Pulau Robben (bahasa Inggris: Robben Island, bahasa Afrikaans: Robbeneiland) adalah sebuah pulau di Teluk Table, 6,9 km sebelah barat pesisir Bloubergstrand, Cape Town, Afrika Selatan. Nama pulau ini berasal dari bahasa Belanda yang berarti "pulau anjing laut". Pulau Robben bentuknya agak oval, dari utara ke selatan panjangnya 3,3 km dan lebarnya 1,9 km. Luas wilayahnya 5,07 km².[1] Pulau ini datar dan berada hanya beberapa meter di atas permukaan laut, sebagai akibat dari peristiwa erosi zaman kuno. Pulau ini terbentuk dari batuan metamorfPrakambrium dari gugus Malmesbury. Pemenang Hadiah Nobel mantan Presiden Afrika SelatanNelson Mandela dipenjarakan di Pulau Robben selama 18 tahun dari keseluruhan 27 tahun hukuman penjara yang dijalaninya hingga berakhirnya pemerintahan apartheid di Afrika Selatan. Kgalema Motlanthe[2] yang juga pernah menjadi Presiden Afrika Selatan dipenjara selama 10 tahun di Pulau Robben Island. Demikian pula halnya dengan Jacob Zuma yang kini menjabat presiden Afrika Selatan.
Sejarah
Sejak akhir abad ke-17, Pulau Robben telah dipakai sebagai tempat pengasingan terutama untuk tahanan politik. Pulau Robben awalnya dipakai oleh pendatang Belanda sebagai penjara.

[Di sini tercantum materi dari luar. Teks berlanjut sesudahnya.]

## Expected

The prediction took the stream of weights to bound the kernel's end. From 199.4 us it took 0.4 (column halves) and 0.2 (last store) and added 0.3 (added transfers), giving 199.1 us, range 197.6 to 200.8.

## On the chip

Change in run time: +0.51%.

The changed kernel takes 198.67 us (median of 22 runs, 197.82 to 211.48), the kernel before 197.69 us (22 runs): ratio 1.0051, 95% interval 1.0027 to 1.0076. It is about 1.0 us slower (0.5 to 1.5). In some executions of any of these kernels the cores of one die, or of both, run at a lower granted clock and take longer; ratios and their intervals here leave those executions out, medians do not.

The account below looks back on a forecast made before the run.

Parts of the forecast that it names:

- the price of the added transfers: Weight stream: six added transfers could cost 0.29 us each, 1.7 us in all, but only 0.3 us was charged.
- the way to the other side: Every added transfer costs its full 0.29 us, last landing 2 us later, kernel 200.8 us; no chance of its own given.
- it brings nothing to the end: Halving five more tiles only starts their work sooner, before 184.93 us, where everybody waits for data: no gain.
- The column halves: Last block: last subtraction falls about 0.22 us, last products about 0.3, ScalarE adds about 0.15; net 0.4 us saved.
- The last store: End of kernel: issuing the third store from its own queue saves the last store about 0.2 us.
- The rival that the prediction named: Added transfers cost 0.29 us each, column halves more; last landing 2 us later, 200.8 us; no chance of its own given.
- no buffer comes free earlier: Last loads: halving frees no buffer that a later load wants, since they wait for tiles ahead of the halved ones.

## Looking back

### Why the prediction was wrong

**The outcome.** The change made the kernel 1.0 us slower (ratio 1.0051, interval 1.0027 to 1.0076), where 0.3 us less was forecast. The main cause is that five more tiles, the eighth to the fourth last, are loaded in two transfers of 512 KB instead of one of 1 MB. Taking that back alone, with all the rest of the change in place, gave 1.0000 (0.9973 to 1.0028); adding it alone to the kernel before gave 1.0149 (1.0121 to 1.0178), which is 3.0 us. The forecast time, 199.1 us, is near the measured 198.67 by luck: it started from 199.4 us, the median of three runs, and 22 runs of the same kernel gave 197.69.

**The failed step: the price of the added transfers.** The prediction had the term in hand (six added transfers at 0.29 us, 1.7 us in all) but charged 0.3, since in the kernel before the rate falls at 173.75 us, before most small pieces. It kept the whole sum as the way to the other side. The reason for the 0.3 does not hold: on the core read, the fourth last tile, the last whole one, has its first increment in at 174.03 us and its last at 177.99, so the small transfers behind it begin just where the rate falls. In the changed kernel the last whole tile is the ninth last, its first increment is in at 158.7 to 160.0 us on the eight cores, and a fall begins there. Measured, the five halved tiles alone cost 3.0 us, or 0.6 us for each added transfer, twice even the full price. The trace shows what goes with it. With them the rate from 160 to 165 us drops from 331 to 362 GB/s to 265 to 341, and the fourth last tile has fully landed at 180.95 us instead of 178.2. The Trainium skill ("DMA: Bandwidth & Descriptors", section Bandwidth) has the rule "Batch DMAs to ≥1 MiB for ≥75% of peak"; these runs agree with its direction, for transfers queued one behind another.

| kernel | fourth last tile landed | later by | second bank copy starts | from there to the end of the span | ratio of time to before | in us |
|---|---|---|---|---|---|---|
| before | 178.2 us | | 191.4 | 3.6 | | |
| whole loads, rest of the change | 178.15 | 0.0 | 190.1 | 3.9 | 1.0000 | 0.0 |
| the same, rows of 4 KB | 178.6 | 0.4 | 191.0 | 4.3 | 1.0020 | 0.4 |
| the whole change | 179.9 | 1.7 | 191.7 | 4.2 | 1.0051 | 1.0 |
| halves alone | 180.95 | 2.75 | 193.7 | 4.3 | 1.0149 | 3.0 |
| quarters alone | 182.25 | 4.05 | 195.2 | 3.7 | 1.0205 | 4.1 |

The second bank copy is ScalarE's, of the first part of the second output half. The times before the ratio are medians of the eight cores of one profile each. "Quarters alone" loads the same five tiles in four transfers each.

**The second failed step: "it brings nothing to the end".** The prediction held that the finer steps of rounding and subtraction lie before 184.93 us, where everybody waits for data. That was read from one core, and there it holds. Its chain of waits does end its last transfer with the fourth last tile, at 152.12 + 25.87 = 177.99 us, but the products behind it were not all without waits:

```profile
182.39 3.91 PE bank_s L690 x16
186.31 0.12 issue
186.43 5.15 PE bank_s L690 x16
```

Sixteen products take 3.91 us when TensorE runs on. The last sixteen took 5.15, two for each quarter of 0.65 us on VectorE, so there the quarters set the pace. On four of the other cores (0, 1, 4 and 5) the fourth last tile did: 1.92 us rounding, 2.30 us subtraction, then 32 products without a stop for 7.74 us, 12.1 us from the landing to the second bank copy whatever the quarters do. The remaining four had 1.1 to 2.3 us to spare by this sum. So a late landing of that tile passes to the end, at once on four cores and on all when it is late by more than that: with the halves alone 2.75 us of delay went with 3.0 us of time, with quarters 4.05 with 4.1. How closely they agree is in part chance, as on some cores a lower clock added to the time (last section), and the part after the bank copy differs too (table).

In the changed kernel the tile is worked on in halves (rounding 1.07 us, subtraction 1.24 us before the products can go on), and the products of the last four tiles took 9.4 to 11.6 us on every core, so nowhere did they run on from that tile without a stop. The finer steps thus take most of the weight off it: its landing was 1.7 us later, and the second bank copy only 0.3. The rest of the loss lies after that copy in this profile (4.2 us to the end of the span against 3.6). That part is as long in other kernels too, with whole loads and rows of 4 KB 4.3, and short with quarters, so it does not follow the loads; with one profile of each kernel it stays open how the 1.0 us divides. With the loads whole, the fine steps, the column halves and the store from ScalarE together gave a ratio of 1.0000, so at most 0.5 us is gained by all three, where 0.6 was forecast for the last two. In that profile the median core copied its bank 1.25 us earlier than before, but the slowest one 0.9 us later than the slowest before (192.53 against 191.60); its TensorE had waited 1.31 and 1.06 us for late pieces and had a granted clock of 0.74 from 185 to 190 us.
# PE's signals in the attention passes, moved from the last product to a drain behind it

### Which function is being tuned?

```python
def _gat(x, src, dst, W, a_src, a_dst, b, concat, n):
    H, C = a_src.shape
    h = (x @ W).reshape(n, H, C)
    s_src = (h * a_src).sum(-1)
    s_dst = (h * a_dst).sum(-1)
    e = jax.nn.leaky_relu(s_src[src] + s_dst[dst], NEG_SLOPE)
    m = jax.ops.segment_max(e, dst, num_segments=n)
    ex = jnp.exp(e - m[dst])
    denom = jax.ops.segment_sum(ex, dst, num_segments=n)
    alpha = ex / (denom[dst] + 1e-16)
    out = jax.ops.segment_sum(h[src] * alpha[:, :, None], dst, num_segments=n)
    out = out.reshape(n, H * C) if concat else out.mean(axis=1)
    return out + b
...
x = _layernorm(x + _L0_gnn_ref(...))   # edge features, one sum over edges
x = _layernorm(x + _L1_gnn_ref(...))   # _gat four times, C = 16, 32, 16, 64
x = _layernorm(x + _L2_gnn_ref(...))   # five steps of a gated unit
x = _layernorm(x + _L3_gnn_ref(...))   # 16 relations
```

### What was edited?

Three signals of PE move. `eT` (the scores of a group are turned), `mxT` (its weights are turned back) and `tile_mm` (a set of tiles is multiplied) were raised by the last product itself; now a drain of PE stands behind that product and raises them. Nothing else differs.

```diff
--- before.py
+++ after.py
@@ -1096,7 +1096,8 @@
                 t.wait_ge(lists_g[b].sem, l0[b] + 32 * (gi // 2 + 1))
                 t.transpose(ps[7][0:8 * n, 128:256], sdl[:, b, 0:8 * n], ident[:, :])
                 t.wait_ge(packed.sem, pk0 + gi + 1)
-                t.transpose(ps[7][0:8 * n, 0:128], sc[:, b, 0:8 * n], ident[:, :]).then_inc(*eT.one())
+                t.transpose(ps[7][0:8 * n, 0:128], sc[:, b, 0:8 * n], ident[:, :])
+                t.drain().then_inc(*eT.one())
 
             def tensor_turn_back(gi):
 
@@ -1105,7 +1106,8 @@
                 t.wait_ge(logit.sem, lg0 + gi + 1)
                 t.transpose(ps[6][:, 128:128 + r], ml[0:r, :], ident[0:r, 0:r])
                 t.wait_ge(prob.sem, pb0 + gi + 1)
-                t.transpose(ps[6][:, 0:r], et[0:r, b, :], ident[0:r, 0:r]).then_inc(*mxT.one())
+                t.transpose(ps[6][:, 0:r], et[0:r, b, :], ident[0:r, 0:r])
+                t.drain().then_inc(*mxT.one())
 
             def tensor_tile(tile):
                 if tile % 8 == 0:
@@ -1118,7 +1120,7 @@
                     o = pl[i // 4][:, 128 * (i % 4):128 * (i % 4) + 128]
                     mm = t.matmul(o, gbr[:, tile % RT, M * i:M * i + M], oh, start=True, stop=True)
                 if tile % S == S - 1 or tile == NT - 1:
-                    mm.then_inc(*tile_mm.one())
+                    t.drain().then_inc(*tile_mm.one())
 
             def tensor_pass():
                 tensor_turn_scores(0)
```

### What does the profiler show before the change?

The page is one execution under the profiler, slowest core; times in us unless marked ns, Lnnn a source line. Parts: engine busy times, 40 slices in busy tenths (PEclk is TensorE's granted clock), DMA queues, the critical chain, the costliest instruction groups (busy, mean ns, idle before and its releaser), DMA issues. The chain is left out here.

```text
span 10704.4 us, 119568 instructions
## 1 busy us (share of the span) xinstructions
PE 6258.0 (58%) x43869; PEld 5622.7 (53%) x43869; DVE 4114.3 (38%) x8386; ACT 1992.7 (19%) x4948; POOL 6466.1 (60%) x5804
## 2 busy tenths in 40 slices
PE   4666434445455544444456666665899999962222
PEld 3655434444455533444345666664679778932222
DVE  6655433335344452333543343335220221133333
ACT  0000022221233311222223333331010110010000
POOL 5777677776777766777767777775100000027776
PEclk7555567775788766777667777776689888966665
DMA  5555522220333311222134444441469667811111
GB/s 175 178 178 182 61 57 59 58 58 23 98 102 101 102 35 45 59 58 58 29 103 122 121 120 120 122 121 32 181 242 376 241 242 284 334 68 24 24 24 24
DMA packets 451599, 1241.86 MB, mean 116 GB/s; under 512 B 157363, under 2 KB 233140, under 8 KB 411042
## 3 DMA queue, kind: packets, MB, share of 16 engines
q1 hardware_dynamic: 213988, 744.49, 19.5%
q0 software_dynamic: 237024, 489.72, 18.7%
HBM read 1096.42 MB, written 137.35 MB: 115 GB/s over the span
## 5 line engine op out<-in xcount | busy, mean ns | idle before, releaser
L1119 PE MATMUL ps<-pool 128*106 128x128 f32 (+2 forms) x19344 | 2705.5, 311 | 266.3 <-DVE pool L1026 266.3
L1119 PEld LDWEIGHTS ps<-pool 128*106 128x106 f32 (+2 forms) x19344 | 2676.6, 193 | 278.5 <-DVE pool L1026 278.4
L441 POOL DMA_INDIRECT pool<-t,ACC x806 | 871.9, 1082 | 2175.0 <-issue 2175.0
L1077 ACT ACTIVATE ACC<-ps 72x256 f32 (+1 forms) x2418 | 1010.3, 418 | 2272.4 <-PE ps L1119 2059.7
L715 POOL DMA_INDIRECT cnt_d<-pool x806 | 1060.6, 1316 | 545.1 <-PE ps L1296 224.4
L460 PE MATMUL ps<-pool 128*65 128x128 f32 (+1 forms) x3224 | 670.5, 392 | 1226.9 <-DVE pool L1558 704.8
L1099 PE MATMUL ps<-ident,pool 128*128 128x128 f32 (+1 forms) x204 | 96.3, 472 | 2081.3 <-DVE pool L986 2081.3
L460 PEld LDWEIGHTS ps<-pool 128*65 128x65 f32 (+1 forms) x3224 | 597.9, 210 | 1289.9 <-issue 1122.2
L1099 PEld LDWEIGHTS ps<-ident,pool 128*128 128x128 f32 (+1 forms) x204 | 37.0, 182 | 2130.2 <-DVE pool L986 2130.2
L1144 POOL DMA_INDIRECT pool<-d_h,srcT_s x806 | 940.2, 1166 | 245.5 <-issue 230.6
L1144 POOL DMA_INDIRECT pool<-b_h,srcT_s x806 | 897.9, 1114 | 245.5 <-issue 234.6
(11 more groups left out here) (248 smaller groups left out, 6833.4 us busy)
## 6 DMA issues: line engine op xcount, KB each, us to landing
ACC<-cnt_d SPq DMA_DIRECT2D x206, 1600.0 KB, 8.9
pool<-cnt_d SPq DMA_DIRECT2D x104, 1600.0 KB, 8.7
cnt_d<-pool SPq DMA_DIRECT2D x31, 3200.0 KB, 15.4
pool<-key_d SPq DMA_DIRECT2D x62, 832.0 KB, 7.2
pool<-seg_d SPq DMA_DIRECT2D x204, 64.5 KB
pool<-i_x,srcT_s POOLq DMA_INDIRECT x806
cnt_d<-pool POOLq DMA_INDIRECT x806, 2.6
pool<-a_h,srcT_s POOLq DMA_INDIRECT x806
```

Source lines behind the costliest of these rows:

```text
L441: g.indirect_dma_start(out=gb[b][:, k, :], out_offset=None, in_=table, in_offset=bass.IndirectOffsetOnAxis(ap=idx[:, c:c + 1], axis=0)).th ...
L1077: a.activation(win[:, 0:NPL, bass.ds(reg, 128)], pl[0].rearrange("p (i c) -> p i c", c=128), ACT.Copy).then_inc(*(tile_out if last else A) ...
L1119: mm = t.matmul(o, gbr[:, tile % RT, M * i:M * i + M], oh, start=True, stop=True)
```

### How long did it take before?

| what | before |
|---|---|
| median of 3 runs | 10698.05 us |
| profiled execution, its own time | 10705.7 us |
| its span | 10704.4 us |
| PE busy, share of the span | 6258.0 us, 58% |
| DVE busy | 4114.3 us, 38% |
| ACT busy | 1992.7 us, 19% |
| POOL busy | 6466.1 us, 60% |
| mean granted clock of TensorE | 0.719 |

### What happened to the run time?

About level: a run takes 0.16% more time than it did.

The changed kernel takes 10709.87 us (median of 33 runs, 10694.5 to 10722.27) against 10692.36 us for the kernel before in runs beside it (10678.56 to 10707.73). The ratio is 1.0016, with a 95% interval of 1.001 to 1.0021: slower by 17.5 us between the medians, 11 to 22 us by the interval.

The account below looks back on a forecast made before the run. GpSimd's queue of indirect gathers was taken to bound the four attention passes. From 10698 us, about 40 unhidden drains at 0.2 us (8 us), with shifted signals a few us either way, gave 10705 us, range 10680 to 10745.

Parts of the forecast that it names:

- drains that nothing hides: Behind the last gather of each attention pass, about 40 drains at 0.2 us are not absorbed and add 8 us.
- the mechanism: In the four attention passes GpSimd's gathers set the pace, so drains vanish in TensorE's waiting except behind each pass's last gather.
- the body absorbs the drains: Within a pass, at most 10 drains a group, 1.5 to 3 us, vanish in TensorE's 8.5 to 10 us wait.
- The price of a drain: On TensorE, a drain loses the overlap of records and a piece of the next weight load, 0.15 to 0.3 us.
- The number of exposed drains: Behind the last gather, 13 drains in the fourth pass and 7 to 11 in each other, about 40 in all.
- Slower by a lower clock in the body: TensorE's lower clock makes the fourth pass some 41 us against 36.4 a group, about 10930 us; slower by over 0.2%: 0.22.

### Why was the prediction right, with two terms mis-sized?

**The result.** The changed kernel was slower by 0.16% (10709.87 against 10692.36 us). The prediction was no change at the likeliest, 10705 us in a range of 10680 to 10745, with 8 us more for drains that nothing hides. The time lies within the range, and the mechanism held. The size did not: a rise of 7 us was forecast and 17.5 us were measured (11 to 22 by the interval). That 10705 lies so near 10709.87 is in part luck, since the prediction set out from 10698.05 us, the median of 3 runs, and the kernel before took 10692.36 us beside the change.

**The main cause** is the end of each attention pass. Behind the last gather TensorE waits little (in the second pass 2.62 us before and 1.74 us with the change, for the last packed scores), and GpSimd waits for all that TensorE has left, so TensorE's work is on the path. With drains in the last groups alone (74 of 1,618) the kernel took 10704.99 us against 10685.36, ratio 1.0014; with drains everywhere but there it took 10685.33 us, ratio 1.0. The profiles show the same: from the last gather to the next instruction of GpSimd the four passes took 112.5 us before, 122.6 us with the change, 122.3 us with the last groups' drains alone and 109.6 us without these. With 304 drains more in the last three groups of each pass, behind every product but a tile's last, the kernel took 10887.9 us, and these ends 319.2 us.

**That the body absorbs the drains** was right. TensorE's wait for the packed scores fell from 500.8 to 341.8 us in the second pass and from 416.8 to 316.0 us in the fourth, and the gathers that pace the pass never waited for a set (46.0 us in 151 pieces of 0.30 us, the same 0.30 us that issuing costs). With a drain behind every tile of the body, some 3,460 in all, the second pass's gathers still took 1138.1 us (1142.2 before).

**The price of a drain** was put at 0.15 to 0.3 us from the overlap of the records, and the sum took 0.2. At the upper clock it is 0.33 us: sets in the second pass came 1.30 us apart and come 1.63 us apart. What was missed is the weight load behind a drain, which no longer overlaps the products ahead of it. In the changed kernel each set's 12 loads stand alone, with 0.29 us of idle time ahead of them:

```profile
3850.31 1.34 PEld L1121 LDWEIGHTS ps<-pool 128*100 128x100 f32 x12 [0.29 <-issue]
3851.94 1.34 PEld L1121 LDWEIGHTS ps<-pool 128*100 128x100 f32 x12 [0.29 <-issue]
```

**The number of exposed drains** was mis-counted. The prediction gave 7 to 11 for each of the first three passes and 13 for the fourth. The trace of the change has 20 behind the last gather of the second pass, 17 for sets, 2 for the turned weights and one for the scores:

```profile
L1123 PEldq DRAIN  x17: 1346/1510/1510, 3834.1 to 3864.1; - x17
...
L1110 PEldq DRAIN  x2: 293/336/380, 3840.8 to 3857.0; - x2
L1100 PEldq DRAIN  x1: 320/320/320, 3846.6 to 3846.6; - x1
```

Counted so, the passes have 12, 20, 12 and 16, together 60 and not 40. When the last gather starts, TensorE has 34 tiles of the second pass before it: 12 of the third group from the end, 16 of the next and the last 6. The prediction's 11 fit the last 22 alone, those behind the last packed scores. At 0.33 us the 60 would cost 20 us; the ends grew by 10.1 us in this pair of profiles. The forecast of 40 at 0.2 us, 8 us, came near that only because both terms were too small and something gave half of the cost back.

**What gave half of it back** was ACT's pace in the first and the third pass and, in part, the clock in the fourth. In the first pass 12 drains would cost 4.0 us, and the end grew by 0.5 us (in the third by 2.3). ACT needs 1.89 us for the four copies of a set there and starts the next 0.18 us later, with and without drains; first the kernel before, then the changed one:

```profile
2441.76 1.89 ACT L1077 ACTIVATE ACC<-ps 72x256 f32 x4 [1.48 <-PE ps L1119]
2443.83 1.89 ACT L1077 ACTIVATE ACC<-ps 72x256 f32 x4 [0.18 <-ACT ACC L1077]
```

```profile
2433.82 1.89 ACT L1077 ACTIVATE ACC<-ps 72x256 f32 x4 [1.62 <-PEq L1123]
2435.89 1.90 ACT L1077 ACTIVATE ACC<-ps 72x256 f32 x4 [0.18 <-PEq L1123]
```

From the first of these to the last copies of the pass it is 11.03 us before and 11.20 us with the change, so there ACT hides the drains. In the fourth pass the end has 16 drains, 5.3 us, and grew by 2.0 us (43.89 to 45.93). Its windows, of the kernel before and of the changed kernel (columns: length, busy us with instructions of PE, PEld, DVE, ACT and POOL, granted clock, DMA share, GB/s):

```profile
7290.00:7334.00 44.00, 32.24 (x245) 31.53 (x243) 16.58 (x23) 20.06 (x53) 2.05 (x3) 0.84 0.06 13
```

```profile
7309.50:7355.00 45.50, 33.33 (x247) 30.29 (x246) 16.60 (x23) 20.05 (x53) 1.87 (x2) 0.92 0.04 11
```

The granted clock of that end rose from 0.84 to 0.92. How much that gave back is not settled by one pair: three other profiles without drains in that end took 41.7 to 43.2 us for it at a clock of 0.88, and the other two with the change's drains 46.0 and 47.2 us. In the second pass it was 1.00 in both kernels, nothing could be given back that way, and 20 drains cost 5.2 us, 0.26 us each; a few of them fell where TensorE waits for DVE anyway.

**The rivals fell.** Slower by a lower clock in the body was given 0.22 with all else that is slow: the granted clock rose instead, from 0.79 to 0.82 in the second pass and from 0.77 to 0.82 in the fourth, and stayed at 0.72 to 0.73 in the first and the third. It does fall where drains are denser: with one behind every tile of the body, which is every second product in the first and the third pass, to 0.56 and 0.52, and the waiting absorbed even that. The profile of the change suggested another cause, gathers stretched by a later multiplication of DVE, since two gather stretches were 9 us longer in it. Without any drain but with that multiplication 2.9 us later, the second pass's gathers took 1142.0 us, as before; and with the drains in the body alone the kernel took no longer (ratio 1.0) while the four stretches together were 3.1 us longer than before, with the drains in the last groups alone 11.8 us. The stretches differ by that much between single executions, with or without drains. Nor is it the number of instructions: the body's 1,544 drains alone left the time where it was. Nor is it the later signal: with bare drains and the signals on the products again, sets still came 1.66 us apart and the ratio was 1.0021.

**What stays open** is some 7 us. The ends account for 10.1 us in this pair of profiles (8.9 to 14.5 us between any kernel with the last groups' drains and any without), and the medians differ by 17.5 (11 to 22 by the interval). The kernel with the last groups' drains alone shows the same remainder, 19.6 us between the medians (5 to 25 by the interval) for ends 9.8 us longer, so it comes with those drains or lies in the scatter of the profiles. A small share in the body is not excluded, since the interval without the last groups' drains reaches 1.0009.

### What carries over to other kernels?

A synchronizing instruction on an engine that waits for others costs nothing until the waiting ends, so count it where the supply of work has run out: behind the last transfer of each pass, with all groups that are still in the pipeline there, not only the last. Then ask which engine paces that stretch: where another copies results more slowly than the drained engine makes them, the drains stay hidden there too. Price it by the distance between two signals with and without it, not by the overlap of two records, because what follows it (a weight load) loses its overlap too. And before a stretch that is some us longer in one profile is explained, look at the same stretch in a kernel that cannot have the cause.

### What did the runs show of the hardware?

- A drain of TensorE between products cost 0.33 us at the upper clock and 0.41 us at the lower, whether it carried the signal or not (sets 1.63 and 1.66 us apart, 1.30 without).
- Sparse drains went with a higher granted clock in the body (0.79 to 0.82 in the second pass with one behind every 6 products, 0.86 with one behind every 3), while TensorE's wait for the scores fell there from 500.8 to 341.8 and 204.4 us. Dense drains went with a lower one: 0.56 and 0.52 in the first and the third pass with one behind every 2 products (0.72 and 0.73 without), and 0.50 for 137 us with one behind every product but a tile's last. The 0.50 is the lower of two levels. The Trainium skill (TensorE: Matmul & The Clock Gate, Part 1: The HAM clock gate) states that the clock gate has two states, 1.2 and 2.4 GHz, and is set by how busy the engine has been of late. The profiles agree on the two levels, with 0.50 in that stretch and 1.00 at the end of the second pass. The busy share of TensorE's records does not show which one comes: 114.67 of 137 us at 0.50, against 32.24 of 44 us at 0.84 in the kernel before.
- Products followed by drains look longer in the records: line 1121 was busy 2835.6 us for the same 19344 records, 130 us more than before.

Narapidana pertama kemungkinan bernama Harry die strandloper (Autshumao) pada pertengahan abad ke-17. Penduduk permanen pulau ini di antaranya pemimpin politik dari berbagai koloni Belanda, termasuk Indonesia, dan pemimpin pemberontakan di atas kapal budak Meermin. Setelah kegagalan pemberontakan di Grahamstown tahun 1819 dan Perang Xhosa ke-5, Pemerintah Kolonial Britania menjatuhkan hukuman seumur hidup di Pulau Robben kepada pemimpin Afrika Makanda Nxele.[3] Ia ditemukan tewas tenggelam di pantai Teluk Table setelah melarikan diri dari penjara.[4][5]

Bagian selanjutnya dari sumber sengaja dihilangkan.